Imagine um garoto de uns quinze anos, cheirando a peixe, com as mãos calejadas de puxar rede.
Encontro 0 de 12 · Introdução
Quem escreveu, para quem, e por quê
Quem escreveu
A tradição externa é notavelmente firme. Irineu de Lyon, por volta de 180 d.C., atribui a carta a João, o discípulo do Senhor — e Irineu não é uma testemunha qualquer: foi discípulo de Policarpo, que foi discípulo do próprio João. Dois passos de distância do apóstolo. Papias, Clemente de Alexandria, o Fragmento Muratoriano (c. 170) e Tertuliano convergem no mesmo nome.
A evidência interna é ainda mais forte que a externa. O autor reivindica testemunho ocular sensorial já em 1.1-3 — ouvimos, vimos com os olhos, contemplamos, apalparam as nossas mãos. Não é retórica de abertura. É uma declaração quase jurídica contra quem dizia que o corpo de Jesus era só aparência. E o vocabulário e a sintaxe são gêmeos do Quarto Evangelho: luz e trevas, verdade e mentira, vida e morte, amor, permanecer, nascer de Deus. Quem escreveu João 1.1 escreveu 1 João 1.1.
Quando e onde
Éfeso, entre 85 e 95 d.C. — a segunda geração cristã. As testemunhas oculares da vida de Jesus estão morrendo, uma a uma, e a Igreja enfrenta pela primeira vez uma pergunta que vai enfrentar em todos os séculos seguintes: como sabemos que a versão que recebemos é a verdadeira?
A ocasião: um cisma
Este é o ponto que a maioria dos estudos ignora, e sem ele a carta não faz sentido nenhum. 1 João 2.19 é a chave histórica: houve um racha. Um grupo saiu da comunidade. E João diz algo brutal sobre eles — se fossem dos nossos, teriam permanecido.

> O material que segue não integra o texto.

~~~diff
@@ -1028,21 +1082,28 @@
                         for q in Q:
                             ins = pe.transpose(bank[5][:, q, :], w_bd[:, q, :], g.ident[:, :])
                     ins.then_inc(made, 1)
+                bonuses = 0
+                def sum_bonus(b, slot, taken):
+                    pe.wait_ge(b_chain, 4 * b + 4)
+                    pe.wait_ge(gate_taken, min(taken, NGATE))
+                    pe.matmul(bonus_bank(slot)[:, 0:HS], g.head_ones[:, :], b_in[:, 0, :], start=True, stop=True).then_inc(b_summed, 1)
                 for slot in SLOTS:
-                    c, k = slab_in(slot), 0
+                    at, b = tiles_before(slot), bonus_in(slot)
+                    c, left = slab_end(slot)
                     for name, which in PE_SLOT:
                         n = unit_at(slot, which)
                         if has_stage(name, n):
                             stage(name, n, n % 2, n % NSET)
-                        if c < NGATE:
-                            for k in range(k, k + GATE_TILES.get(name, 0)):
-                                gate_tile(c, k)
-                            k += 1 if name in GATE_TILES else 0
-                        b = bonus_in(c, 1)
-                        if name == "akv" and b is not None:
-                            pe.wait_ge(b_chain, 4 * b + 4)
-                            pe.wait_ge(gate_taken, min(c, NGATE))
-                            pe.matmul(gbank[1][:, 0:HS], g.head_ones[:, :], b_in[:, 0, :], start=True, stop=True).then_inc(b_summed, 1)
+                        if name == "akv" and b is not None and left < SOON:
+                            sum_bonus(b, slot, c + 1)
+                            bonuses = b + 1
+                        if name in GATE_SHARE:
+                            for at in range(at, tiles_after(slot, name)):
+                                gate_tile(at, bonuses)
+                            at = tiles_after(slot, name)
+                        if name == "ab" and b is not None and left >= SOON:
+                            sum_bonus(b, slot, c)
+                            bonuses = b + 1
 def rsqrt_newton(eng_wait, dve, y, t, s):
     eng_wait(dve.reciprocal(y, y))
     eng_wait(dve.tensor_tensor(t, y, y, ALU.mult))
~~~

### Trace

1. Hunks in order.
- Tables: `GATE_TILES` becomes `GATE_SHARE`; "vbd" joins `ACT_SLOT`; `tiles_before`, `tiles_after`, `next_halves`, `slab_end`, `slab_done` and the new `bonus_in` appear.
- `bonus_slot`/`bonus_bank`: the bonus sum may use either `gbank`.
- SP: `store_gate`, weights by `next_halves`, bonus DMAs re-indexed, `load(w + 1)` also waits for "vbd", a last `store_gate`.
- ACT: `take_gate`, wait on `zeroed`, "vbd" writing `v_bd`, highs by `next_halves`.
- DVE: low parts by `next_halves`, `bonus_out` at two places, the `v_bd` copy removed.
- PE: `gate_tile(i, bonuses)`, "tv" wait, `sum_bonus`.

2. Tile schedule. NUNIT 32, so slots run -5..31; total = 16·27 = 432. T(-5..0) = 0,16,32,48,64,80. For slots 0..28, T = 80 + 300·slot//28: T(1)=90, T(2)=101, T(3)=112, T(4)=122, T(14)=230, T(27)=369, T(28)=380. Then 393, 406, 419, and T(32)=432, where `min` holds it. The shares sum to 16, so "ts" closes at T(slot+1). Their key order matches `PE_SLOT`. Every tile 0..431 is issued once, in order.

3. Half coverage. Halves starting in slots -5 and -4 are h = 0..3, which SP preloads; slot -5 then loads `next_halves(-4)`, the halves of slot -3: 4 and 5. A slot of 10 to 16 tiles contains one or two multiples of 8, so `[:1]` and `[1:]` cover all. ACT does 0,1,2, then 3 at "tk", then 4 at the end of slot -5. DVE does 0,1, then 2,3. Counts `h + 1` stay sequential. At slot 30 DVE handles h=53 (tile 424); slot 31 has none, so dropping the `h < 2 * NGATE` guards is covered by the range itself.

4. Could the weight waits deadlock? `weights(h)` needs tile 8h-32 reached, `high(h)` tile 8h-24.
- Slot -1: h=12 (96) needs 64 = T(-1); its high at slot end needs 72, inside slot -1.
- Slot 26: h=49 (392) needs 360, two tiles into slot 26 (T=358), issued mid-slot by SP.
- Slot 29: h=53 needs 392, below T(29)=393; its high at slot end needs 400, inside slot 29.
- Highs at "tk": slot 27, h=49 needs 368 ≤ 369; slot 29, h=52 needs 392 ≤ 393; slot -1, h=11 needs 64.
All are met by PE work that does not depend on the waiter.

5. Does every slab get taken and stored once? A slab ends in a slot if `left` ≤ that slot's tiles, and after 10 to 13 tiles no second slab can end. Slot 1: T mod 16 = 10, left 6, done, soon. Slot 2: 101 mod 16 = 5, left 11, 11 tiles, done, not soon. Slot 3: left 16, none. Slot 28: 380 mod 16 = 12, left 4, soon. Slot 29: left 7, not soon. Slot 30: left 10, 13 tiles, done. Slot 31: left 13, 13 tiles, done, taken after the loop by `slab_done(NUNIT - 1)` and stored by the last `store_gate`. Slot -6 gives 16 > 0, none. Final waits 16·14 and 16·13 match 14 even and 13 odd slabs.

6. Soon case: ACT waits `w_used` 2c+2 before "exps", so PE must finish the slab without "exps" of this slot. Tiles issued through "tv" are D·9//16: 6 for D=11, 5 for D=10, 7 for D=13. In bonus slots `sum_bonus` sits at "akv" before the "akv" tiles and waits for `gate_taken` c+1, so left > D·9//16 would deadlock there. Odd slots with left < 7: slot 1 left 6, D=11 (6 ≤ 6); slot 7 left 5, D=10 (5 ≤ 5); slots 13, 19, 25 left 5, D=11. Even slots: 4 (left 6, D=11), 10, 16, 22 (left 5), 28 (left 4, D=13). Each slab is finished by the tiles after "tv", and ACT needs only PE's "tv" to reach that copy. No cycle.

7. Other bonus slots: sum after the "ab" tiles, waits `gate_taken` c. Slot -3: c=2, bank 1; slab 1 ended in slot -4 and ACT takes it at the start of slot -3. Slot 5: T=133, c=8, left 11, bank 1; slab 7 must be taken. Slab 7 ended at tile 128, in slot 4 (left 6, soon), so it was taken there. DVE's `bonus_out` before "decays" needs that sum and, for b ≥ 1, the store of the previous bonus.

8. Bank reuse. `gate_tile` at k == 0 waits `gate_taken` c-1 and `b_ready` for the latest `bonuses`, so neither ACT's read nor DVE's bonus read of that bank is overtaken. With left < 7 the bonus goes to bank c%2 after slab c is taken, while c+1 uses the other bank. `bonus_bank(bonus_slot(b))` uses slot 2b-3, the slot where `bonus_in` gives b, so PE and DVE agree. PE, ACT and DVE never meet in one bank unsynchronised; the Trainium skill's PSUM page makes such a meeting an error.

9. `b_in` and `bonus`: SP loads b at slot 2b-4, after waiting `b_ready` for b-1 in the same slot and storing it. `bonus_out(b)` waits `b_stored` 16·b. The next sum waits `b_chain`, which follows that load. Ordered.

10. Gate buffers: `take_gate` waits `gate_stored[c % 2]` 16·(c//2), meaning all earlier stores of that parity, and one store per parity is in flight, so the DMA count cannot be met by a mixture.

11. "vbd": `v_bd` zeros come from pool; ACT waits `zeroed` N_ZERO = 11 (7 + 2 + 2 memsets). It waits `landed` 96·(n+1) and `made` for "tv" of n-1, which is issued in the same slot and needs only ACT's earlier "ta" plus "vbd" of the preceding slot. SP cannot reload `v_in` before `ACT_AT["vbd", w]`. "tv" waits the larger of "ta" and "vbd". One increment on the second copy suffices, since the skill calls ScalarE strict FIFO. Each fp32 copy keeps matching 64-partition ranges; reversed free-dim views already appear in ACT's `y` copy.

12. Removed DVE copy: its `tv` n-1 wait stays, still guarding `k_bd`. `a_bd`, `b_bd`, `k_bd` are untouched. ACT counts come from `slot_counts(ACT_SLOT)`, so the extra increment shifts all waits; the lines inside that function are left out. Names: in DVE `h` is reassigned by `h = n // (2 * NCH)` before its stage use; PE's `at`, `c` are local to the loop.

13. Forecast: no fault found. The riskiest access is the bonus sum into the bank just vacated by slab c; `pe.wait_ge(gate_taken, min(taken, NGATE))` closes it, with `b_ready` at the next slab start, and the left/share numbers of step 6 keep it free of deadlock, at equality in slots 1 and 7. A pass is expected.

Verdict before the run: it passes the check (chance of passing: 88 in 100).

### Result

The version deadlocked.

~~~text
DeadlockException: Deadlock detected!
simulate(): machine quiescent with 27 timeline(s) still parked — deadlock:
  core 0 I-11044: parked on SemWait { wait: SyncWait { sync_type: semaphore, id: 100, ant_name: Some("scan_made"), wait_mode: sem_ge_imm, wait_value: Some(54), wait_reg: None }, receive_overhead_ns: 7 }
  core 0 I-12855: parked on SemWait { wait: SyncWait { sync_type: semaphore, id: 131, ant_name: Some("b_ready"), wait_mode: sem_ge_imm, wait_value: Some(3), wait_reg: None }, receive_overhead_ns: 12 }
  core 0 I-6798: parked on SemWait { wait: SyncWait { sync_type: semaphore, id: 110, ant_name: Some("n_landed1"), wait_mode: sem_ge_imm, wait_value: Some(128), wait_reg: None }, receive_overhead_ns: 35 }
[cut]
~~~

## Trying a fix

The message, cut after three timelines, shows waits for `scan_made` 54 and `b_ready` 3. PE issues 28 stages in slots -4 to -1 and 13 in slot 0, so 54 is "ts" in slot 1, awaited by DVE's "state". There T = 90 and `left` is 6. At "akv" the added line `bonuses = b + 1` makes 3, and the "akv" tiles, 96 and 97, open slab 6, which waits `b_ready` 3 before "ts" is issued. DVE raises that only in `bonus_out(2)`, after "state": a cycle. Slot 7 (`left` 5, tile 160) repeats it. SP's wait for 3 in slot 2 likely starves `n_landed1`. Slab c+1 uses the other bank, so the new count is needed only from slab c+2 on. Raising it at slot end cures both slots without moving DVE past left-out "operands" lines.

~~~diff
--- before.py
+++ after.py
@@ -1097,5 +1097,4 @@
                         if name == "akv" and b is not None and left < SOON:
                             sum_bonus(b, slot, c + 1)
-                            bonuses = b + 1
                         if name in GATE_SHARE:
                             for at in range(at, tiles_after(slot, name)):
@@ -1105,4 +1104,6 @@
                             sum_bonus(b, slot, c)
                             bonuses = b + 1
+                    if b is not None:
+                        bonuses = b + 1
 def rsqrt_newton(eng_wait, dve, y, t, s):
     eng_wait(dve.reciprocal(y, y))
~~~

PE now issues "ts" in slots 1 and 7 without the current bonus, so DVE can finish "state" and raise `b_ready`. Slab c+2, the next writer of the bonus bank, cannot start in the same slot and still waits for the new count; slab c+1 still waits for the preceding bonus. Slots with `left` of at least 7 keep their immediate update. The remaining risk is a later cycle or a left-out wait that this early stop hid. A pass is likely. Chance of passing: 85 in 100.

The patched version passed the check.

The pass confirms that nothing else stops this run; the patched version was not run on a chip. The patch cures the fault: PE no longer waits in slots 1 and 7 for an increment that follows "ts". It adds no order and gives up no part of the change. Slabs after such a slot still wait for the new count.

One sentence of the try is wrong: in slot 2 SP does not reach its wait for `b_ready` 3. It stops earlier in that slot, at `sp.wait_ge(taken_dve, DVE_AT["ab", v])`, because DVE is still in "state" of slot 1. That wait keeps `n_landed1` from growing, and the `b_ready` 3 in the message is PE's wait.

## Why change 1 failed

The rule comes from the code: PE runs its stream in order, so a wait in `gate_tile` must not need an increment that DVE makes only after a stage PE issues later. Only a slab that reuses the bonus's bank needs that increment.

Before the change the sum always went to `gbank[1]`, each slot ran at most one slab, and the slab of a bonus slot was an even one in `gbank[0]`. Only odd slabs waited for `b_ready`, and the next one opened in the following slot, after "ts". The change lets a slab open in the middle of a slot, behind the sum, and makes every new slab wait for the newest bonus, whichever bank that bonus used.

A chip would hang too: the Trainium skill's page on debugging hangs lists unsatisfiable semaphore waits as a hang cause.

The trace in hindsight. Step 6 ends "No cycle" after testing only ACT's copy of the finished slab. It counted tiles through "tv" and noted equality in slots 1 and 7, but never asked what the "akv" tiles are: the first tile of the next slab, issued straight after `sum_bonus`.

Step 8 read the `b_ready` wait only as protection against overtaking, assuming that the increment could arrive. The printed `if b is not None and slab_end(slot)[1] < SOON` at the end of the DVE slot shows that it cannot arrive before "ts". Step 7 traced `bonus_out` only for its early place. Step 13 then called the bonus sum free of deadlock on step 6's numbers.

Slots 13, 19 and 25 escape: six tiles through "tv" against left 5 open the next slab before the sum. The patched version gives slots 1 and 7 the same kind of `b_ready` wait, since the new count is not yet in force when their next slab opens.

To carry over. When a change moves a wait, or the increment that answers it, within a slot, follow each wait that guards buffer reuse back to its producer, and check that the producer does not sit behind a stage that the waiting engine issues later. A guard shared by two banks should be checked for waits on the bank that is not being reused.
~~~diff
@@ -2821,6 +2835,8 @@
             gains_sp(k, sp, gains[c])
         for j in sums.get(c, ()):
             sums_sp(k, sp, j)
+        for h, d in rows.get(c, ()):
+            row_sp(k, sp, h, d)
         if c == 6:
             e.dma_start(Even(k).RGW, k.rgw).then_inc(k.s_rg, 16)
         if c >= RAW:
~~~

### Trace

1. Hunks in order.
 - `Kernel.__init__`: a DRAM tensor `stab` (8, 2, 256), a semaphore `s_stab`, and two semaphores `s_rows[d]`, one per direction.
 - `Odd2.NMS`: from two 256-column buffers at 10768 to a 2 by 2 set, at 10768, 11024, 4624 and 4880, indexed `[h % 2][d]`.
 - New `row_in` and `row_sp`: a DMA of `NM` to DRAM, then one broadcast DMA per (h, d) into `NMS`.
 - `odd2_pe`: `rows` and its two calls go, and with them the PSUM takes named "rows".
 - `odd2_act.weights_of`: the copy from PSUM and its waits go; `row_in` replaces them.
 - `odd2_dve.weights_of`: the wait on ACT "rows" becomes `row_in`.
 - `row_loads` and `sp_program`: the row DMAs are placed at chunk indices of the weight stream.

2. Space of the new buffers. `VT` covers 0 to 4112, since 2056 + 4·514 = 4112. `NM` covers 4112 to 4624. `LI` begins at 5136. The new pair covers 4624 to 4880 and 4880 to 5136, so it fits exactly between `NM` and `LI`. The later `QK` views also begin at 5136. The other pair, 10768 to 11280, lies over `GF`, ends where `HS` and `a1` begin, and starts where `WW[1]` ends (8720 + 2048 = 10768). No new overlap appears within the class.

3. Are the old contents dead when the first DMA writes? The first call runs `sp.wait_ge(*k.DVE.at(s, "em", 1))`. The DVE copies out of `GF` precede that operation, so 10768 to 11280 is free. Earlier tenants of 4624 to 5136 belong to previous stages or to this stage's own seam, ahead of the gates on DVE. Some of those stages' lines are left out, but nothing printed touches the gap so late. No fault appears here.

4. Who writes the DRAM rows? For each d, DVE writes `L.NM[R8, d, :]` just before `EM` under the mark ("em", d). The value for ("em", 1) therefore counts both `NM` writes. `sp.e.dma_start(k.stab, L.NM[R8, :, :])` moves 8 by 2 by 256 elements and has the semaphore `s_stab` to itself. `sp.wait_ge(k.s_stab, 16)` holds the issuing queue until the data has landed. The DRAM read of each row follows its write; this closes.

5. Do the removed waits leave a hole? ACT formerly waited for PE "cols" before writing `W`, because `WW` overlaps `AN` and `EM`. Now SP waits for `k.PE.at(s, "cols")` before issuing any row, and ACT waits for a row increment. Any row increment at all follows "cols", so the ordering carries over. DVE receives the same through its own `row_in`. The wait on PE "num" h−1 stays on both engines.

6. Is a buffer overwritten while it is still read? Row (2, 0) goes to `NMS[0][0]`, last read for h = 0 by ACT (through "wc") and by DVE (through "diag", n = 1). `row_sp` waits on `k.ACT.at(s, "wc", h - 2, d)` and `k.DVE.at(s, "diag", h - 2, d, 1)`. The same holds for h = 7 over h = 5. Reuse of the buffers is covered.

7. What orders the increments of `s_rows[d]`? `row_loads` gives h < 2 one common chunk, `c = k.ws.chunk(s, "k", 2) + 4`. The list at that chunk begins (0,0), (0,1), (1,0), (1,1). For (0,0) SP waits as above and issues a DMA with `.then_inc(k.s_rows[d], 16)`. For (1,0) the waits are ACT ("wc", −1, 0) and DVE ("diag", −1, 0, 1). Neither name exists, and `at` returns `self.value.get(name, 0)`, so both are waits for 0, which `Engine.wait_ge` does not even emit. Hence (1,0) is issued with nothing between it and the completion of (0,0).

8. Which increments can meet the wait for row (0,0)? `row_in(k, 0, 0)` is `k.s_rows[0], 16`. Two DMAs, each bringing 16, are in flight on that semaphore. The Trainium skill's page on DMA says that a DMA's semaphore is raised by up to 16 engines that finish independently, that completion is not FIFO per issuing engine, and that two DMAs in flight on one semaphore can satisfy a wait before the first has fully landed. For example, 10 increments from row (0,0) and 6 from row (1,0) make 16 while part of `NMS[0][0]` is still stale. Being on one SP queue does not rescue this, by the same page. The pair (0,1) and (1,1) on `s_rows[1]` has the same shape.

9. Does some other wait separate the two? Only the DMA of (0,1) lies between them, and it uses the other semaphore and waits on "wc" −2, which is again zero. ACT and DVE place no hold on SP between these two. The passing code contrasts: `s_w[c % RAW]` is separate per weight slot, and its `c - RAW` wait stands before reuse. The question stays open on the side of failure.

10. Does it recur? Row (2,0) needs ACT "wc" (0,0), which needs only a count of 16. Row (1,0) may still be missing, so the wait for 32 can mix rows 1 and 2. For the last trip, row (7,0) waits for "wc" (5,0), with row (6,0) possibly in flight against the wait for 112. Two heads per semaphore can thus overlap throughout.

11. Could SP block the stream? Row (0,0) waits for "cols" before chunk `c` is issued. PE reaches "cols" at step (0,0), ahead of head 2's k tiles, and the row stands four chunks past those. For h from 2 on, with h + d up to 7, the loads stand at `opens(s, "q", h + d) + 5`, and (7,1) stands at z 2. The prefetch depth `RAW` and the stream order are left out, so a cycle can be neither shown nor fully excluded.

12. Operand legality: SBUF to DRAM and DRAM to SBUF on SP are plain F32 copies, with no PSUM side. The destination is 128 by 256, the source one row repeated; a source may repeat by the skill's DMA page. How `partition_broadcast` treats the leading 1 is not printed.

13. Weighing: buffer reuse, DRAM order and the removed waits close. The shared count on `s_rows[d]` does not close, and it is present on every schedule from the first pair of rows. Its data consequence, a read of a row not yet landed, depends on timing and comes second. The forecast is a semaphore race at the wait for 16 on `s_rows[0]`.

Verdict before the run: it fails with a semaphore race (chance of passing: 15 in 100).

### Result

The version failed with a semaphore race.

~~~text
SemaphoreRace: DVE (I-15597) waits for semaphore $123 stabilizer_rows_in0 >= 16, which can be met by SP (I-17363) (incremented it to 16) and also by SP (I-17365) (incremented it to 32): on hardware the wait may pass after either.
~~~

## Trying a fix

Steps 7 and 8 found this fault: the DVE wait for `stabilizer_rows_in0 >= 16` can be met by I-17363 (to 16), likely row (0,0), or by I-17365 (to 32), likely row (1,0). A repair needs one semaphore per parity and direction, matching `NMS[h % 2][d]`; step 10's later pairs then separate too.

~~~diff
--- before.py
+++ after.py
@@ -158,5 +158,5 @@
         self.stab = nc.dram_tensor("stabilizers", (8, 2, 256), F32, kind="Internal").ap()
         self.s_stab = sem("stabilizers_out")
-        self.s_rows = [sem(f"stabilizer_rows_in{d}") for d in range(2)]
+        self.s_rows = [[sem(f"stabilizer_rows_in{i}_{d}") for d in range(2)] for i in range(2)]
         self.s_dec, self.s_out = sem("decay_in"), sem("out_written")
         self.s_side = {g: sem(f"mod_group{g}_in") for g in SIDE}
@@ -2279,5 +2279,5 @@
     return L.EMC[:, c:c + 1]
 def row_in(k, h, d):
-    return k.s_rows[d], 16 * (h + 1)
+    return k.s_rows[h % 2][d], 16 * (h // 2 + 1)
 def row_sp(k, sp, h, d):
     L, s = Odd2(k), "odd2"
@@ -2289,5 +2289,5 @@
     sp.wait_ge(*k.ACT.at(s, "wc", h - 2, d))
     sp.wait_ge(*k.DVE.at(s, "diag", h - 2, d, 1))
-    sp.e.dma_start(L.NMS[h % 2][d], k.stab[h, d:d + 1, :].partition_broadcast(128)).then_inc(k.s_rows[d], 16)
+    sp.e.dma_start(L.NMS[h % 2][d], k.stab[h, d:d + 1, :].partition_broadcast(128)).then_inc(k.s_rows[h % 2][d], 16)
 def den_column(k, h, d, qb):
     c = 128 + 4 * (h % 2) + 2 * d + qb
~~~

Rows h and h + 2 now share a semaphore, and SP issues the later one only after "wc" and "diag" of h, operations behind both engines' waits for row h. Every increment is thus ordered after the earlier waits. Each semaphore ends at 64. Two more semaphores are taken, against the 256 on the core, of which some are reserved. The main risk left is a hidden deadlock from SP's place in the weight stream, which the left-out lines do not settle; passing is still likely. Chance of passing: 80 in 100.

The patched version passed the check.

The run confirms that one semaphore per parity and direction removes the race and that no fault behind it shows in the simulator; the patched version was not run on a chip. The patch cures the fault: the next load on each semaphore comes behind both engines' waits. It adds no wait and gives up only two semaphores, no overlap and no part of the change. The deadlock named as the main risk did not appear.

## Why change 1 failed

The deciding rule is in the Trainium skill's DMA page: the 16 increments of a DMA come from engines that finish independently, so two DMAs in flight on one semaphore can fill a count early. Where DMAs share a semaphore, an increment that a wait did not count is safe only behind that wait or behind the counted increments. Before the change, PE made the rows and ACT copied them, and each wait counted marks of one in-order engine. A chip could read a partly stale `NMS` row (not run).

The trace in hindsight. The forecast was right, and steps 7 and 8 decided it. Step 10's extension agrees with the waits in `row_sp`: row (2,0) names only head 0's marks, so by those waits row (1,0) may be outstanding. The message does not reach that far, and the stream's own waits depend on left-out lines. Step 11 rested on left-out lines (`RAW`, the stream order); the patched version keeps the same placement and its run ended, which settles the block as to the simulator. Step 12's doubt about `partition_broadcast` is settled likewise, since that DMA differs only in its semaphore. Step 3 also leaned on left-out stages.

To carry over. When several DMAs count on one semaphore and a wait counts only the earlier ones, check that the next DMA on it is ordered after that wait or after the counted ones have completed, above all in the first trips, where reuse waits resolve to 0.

Quem eram? O consenso aponta para um proto-gnosticismo com dois traços entrelaçados. O primeiro é o docetismo (do grego dokeō, "parecer"): para esse grupo, Cristo apenas parecia ter corpo, porque matéria é má e Deus não se sujaria com carne. O segundo é o cerintianismo — Cerinto, contemporâneo de João em Éfeso, ensinava que "o Cristo" celestial desceu sobre o homem Jesus no batismo e o abandonou antes da cruz. Ou seja: quem morreu na cruz teria sido só um homem, não o Filho de Deus. Isso explica um versículo que, sem esse pano de fundo, soa estranho — 1 João 5.6, onde João insiste que Jesus veio não só pela água (o batismo) mas pela água e pelo sangue (a cruz). João está mirando em Cerinto com precisão cirúrgica.
E a ética desses grupos derivava diretamente da doutrina: se a carne é irrelevante, o que se faz com o corpo também é irrelevante. Daí o antinomismo que João combate em 1.6-10 e em 3.4-10. Cristologia errada produz ética errada. Sempre.
“Saíram dentre nós, mas não eram de nós; porque, se fossem de nós, teriam permanecido conosco; mas isto é para que se manifestasse que não são todos de nós.”
O propósito
É raro um autor bíblico ser tão gentil conosco a ponto de declarar, três vezes, exatamente por que está escrevendo. Em 1.4, para que a alegria seja completa. Em 2.1, para que não pequeis. Em 5.13, para que saibais que tendes a vida eterna.
A carta não foi escrita para gerar dúvida. Foi escrita para gerar certeza. E isso precisa ser dito com todas as letras, porque o uso mais comum de 1 João no púlpito brasileiro é exatamente o oposto: transformar os "testes" da carta num chicote de introspecção. João escreve a pessoas abaladas por um cisma, gente que estava se perguntando: e se os que saíram estiverem certos? e se eu não for salvo de verdade? A carta é remédio para a insegurança, não a causa dela.
“E estas coisas vos escrevemos, para que o vosso gozo seja completo... Estas coisas vos escrevi, a vós que credes no nome do Filho de Deus, para que saibais que tendes a vida eterna.”
O gênero: uma homilia circular
1 João não é, tecnicamente, uma carta. Não tem remetente, destinatário, saudação nem despedida. É mais parecido com um sermão pastoral encíclico — uma homilia circular, feita para ser lida em voz alta em várias congregações. Isso muda como você deve lê-la: não procure um argumento linear de A a B, como em Romanos. João espirala. Ele volta aos mesmos temas em círculos ascendentes, como um pregador que retoma o mesmo ponto por outro ângulo cada vez que fala.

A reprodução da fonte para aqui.